Why U.S. is unable to reduce ambitions in Korean Peninsula
Bobby Naderi


Editor's note: Bobby Naderi is a London-based journalist, guest contributor in print, radio and television, and documentary filmmaker. The article reflects the author's opinions, and not necessarily the views of CGTN.

The usual suspects, principally the military-industrial complex and mainstream media, continue to bombard the international civil society with fake news and reports about the Democratic People's Republic of Korea (DPRK), with barely a mention in their assaultive reporting of how the U.S. might be the main culprit behind the instability and insecurity in the Korean Peninsula.

To get the idea, the mainstream media refuse to acknowledge that many remedies have been proposed by China and other members of the international community to end the hostility or that war-party Washington, in its drive for global domination, has rejected all of them. The military-industrial complex, for its part, has wasted no time in accusing the DPRK of being to blame for the current impasse, demanding that Pyongyang stop isolating itself.

It seems hard to believe that this callous evaluation is not by design. Unfortunately, mainstream media refused to promote and seize the critical opportunities at hand to encourage the U.S. to sign a peace treaty and lift the cruel and harmful travel ban and sanctions on the well-being of the Korean people and separated families.

If you let your inner journalist report the story in progress, you'll be amazed at the results. The story is not just "what if!" It's "what if, and what's more!" The U.S. has already asked the UN Security Council to meet behind closed doors over the DPRK's recent launch of a middle-range ballistic missile, with UN Secretary-General Antonio Guterres urging Pyongyang "to desist from taking any further counter-productive actions."

To evoke a world that is plausibly, vividly different from theirs in at least a couple of important ways, the DPRK is also subjected to UN sanctions, especially financial, which the Security Council has strengthened over the years in an effort to target funding for Pyongyang's nuclear and ballistic missile programs.
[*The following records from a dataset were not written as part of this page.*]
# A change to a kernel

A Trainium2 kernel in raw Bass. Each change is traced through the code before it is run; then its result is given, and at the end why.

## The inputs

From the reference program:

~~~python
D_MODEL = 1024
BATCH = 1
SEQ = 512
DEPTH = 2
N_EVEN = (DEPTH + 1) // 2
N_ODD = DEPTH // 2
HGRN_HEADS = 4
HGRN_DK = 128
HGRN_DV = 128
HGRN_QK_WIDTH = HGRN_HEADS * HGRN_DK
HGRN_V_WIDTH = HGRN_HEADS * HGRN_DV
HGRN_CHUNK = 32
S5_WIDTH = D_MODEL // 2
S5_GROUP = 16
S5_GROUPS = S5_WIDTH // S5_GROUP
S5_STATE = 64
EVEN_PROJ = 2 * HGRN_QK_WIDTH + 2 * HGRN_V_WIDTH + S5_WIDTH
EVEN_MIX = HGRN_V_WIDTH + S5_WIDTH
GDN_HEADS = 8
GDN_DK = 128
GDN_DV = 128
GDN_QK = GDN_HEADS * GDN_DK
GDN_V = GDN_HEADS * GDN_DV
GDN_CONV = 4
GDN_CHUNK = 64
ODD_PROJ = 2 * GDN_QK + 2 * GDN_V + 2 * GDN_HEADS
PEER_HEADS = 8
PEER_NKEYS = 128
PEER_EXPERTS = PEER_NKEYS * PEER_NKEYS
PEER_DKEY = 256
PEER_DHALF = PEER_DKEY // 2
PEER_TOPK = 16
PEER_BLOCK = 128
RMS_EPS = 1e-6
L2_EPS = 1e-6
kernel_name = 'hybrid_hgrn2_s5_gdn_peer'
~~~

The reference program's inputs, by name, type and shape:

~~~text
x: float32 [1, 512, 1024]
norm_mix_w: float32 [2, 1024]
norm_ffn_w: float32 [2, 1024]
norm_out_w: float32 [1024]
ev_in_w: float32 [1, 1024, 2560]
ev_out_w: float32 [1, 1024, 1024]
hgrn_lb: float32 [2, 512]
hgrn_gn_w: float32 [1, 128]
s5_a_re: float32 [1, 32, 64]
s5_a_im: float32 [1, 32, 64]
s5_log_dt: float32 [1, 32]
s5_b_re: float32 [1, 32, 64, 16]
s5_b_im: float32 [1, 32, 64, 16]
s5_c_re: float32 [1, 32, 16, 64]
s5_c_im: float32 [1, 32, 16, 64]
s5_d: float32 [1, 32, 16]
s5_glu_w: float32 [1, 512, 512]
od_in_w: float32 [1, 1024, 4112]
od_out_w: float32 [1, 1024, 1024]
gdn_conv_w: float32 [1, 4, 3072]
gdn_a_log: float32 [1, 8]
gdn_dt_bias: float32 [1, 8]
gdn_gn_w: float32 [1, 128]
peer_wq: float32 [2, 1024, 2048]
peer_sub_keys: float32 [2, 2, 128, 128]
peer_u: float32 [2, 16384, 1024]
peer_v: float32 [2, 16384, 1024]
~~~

China and Russia in January delayed a U.S. bid to place new UN sanctions on the DPRK. If only the world body had also stood on the right side of history.

Not to miss the "what's more" details, DPRK's missile launches are not designed to scupper diplomacy but should be interpreted as a demonstration of discontent toward Washington in view of the destructive path it has been taking. With Pyongyang clearly setting out its terms in the aftermath of failed diplomacy, its recent testing is a warning that if U.S. President Joe Biden is not prepared to offer flexibility in a Trump-style summit perhaps, then Pyongyang may go for bigger tests.

People watch a television screen showing a news broadcast with file footage of a North Korean missile test, at a railway station in Seoul, South Korea, January 25, 2022. /VCG

People watch a television screen showing a news broadcast with file footage of a North Korean missile test, at a railway station in Seoul, South Korea, January 25, 2022. /VCG

It should be made clear in more than a few ways that it's still in the interest of both parties to pursue dialogue and reset the relationship. Then again, such a road has its limits. Pyongyang has never indicated a willingness to agree to what it perceives as national capitulation. Owing to the political capital invested in the country's nuclear achievements and trajectory, the needs of the country are firmly set upon securing negotiations that ultimately improve this strategic standing.

On the contrary, the U.S. wants to weaken the DPRK. To do anything to the contrary would be a political failure that would undermine the Biden administration. Following the recent tests and the subsequent hardening of U.S. demands and absolutist position, Pyongyang has no choice but to stand its ground. It has to cautiously and carefully toy with the possibility that the U.S. may never re-enter nuclear talks.

A widely held view is that the U.S. position is not primarily determined by either ideology or geopolitics but by the changing establishment view of the balance of power. The idea is that the DPRK can still be contained via direct pressure and sanctions, something unthinkable. Economically and militarily, the DPRK may be relatively weak, but its capacity has improved considerably in recent years. The unconscious mind consequently tells us that the effort of pressing Pyongyang into submission has its risks, with catastrophic climatic impacts.

Although this might not reside comfortably in the American mainstream and foreign policy establishment, and U.S. military superiority is still the main source of geopolitical advantage to run the world, its economic dominance has eroded at many levels. As resources drop and challenges rise for Uncle Sam, it would be a prescription for failure and even disaster for U.S. ambitions, particularly in the Korean Peninsula.